Frédéric Taddeï:

 

L'intervieweur de l'année 

 

évoque le disque du siècle

  

"Le premier noir à vendre plus de

disques que les blancs"

  

-Lieu interview: Paris/France Télévision

-Date interview: 10 janvier 2008

-Lieu photo: Strasbourg

-Date photo: 02 décembre 2007

 

Elu intervieweur de l'année par [CB News], Frédéric Taddeï reconnaît en Michael Jackson l'Artiste... Oui, Artiste avec un grand A !

 

Installé dans les locaux de France télévision, le journaliste livre ses réflexions sur Thriller et son singulier créateur: Michael Jackson.

 

Alexandra: L'album "Thriller" fête ses 25 ans, qu'est-ce que cela t'évoque ?

Frédéric Taddeï: Thriller... Album de Michael Jackson... Je me souviens très bien quand c'est sorti. Musicalement, c'était très important et très réussi grâce à Michael Jackson,  mais aussi grâce à Quincy Jones. Quincy Jones n'est pas un compositeur, mais il a ce talent d'arrangeur qui a servi la musique de Jackson.

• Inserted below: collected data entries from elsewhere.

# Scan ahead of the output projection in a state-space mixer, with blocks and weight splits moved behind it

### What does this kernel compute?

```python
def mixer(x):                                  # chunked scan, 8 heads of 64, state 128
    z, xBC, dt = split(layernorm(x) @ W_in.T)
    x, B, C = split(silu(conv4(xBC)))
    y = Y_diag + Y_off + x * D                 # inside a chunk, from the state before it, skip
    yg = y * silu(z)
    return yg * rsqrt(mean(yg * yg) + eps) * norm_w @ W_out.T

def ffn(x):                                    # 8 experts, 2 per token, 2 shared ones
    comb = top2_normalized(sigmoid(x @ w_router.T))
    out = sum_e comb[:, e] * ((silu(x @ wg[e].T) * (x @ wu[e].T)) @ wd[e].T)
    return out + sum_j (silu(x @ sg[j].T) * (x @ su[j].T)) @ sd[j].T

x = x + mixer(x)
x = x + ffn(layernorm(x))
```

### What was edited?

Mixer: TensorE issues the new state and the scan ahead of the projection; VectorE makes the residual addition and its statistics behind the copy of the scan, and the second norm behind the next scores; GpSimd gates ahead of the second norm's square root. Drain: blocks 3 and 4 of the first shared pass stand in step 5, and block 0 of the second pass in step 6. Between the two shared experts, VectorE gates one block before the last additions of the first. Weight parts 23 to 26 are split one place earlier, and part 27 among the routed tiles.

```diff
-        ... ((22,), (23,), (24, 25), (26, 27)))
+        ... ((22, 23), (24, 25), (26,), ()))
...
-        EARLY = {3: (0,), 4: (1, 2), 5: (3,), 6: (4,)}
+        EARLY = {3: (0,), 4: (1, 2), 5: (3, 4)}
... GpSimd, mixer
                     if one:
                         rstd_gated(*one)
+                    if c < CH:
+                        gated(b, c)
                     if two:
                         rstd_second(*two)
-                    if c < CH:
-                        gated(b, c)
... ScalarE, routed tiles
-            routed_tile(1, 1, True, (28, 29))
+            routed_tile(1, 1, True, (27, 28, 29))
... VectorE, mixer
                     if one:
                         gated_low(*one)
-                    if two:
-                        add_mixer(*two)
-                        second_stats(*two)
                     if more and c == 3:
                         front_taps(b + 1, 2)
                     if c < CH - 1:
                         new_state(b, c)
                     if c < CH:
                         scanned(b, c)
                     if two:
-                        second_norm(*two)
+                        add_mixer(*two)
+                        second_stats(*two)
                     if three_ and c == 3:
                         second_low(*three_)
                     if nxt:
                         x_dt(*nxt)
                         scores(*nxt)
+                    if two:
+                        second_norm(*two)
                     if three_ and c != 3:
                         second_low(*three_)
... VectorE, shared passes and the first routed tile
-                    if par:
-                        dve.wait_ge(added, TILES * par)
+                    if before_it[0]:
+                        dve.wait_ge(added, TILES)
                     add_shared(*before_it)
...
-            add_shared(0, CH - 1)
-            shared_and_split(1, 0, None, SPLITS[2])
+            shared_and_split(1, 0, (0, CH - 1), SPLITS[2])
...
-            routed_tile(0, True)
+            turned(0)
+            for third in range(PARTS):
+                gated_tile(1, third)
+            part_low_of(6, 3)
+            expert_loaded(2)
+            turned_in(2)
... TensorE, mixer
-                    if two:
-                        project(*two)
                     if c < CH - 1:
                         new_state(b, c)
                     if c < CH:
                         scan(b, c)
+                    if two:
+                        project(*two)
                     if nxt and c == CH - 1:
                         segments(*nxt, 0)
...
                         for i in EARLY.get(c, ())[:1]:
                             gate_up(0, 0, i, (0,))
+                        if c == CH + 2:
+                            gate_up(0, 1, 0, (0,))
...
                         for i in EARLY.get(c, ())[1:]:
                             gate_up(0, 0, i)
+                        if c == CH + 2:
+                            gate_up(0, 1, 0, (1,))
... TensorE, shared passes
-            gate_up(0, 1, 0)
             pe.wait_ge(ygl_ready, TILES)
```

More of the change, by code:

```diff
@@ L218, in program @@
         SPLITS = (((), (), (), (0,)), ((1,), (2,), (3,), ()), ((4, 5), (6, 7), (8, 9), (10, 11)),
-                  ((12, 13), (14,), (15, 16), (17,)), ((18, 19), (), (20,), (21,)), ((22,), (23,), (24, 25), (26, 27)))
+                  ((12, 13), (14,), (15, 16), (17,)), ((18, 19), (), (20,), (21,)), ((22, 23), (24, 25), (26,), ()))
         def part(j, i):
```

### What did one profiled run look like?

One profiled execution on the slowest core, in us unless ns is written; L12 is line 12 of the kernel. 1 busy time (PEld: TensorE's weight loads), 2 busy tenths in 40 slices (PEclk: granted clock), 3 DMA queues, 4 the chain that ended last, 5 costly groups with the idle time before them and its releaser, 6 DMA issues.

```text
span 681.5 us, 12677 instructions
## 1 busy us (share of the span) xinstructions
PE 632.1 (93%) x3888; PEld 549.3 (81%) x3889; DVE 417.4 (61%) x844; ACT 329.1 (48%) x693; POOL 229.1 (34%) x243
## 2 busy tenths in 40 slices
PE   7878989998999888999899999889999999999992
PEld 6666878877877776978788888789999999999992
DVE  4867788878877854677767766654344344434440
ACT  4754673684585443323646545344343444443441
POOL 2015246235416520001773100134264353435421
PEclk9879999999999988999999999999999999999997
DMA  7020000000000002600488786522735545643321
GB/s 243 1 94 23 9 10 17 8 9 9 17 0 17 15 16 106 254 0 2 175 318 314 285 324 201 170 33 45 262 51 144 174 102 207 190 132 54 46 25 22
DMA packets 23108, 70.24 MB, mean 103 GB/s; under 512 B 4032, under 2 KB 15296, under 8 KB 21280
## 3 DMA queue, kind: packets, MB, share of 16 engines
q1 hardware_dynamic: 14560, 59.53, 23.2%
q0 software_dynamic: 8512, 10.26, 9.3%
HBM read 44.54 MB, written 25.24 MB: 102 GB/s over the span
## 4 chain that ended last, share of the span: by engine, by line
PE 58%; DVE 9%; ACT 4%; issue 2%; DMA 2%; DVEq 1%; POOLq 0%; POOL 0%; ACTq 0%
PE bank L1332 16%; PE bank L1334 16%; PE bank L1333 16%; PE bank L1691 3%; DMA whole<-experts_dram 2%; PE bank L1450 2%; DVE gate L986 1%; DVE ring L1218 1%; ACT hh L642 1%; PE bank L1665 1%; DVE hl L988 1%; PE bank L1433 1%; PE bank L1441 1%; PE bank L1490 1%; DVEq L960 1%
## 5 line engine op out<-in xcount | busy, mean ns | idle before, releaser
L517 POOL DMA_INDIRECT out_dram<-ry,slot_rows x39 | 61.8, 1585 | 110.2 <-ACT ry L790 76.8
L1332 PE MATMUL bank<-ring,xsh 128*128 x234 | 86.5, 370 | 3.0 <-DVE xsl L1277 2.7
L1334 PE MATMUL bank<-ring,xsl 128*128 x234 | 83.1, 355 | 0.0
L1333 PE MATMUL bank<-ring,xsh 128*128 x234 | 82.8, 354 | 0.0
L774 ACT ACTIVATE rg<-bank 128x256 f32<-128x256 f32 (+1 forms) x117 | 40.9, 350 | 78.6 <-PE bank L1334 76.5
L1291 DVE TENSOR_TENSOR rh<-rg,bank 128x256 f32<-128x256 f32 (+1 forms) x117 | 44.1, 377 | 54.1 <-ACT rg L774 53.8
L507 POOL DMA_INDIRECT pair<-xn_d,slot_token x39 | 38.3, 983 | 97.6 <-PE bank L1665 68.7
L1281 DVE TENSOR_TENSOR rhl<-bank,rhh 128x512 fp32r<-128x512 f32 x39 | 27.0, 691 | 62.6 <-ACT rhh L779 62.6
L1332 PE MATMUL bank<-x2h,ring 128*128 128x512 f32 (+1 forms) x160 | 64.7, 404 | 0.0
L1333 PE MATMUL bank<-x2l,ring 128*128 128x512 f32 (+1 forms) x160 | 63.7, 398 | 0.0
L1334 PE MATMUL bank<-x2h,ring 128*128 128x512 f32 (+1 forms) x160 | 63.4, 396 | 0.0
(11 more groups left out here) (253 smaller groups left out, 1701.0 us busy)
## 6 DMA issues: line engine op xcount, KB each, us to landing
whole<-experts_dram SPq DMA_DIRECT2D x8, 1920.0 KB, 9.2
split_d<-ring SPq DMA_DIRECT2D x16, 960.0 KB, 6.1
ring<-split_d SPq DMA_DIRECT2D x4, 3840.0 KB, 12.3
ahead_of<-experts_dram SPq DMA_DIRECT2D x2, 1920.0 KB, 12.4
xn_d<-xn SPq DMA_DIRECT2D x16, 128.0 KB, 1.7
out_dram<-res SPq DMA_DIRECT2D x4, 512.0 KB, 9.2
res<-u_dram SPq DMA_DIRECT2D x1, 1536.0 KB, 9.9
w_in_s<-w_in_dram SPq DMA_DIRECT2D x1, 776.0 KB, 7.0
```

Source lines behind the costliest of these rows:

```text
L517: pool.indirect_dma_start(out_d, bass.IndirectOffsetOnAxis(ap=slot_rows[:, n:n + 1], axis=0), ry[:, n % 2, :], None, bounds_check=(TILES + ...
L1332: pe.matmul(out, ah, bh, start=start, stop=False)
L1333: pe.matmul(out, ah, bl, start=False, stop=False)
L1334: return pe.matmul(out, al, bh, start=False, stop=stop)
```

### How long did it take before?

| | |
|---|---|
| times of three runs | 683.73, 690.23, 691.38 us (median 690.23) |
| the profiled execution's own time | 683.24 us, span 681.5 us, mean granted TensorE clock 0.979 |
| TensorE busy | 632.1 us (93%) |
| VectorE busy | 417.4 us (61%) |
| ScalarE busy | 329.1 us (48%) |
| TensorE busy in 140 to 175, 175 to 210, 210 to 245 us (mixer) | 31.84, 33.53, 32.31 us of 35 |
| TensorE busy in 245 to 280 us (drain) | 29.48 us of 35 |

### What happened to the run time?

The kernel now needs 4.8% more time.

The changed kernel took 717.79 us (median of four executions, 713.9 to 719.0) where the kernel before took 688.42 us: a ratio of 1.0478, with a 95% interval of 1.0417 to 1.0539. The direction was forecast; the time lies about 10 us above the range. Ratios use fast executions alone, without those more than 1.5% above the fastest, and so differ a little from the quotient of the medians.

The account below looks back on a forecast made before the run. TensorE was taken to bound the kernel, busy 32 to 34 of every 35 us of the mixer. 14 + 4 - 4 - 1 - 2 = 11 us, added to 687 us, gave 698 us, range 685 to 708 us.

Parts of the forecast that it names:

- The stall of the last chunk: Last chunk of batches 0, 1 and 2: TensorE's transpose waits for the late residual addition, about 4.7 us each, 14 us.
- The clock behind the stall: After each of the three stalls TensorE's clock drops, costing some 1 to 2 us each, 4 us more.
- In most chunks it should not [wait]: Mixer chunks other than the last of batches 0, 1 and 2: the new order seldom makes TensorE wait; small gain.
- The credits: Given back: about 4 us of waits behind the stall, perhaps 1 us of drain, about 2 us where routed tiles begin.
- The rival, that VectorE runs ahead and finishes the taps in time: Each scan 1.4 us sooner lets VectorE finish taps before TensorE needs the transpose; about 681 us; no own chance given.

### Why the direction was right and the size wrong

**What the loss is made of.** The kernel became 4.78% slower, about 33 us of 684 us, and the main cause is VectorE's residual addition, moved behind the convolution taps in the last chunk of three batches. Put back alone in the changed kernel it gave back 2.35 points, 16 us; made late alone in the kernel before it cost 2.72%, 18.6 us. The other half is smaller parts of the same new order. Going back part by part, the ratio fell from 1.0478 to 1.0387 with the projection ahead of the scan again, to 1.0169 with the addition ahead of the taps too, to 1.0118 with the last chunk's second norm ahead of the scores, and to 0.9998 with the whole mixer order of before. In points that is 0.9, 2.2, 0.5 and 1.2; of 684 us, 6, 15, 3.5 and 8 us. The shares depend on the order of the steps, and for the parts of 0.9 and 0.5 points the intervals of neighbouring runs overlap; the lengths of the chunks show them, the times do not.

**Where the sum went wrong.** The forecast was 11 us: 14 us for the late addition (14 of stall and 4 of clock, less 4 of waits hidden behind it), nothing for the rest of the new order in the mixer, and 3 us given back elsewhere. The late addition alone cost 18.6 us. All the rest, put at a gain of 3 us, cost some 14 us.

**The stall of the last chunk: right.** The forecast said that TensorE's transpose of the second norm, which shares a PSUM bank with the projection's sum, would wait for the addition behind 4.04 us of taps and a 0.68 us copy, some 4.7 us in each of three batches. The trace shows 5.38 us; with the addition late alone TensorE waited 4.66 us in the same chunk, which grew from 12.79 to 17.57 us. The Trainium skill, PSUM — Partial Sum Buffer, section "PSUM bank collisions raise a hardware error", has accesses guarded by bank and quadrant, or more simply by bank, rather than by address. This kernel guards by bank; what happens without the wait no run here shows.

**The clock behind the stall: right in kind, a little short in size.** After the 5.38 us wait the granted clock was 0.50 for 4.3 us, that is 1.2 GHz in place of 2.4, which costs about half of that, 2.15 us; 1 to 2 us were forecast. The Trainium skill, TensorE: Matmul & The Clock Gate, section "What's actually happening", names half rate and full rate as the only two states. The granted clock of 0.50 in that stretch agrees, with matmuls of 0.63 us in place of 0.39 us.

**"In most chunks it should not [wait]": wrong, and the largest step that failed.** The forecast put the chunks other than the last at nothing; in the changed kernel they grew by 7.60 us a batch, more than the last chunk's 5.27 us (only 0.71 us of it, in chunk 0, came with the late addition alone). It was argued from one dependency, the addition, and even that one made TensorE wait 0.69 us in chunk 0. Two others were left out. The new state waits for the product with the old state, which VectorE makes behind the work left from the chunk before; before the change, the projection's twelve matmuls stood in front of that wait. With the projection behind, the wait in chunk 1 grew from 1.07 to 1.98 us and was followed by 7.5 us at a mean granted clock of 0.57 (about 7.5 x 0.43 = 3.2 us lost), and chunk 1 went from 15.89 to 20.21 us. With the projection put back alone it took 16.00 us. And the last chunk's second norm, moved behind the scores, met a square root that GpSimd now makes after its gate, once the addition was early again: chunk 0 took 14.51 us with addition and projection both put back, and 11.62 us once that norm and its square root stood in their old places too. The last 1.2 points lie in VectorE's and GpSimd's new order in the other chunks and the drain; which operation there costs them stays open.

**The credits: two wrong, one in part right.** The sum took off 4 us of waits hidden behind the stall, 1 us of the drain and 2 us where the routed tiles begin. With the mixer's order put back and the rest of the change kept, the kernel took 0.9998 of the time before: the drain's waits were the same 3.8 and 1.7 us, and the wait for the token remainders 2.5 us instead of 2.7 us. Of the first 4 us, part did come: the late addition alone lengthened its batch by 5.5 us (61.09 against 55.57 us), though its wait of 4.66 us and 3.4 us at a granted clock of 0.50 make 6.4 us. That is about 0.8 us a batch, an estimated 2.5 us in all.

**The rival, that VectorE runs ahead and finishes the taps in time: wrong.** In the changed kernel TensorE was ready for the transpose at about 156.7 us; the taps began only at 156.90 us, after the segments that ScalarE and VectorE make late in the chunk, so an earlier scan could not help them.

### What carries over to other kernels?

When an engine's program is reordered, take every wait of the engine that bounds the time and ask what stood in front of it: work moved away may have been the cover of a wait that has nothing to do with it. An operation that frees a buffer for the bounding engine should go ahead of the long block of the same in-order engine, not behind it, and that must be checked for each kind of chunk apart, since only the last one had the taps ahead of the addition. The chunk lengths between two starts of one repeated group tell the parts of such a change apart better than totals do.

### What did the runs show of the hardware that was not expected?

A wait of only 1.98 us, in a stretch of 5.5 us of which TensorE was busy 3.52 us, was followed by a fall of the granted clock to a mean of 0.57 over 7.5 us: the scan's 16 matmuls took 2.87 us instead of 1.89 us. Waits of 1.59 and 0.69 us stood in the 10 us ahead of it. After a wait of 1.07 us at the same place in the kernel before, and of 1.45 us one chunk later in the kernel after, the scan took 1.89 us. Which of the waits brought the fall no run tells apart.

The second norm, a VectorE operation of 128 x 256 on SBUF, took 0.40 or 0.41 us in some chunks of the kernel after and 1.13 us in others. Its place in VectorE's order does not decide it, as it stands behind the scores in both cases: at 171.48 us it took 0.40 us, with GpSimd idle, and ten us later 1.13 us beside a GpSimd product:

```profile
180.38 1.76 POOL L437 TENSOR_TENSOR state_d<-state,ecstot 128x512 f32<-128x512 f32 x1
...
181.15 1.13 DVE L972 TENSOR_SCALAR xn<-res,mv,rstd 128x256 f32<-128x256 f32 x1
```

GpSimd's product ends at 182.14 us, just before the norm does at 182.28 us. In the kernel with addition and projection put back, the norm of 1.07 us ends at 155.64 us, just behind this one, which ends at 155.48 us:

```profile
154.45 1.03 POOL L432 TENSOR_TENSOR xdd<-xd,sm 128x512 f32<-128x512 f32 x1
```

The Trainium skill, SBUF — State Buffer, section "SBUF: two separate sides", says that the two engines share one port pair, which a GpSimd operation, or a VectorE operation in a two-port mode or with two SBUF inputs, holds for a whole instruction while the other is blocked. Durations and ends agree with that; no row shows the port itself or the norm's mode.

Thriller est un album très important, et très original. Il passait dans toutes les boîtes de nuit: tout était nouveau et cela a admirablement bien vieilli.

La question est : pourquoi, 25 ans plus tard, Thriller reste important ? Ce n'est pas tant sur le plan musical, car on en jugera dans plusieurs années, comme l'on peut constater aujourd'hui que 200 ans plus tard, la musique de Mozart est majeure. L'importance de Thriller se situe bien plus sur le plan sociologique et historique: pour la première fois, un noir va vendre plus de disques que les blancs... Et c'est Michael Jackson qui réalise cela. Les noirs ont créé toute la musique du 20ème siècle : le jazz, puis le rock, le rap et même la musique électronique. Mais à chaque fois, ce sont les blancs qui l'ont commercialisée et exploitée. Ce sont les blancs qui ont fait de grands succès avec la musique noire : Presley a été choisi car il avait une voix de noir et qu'il était blanc, et - donc - pouvait vendre des disques [aux blancs].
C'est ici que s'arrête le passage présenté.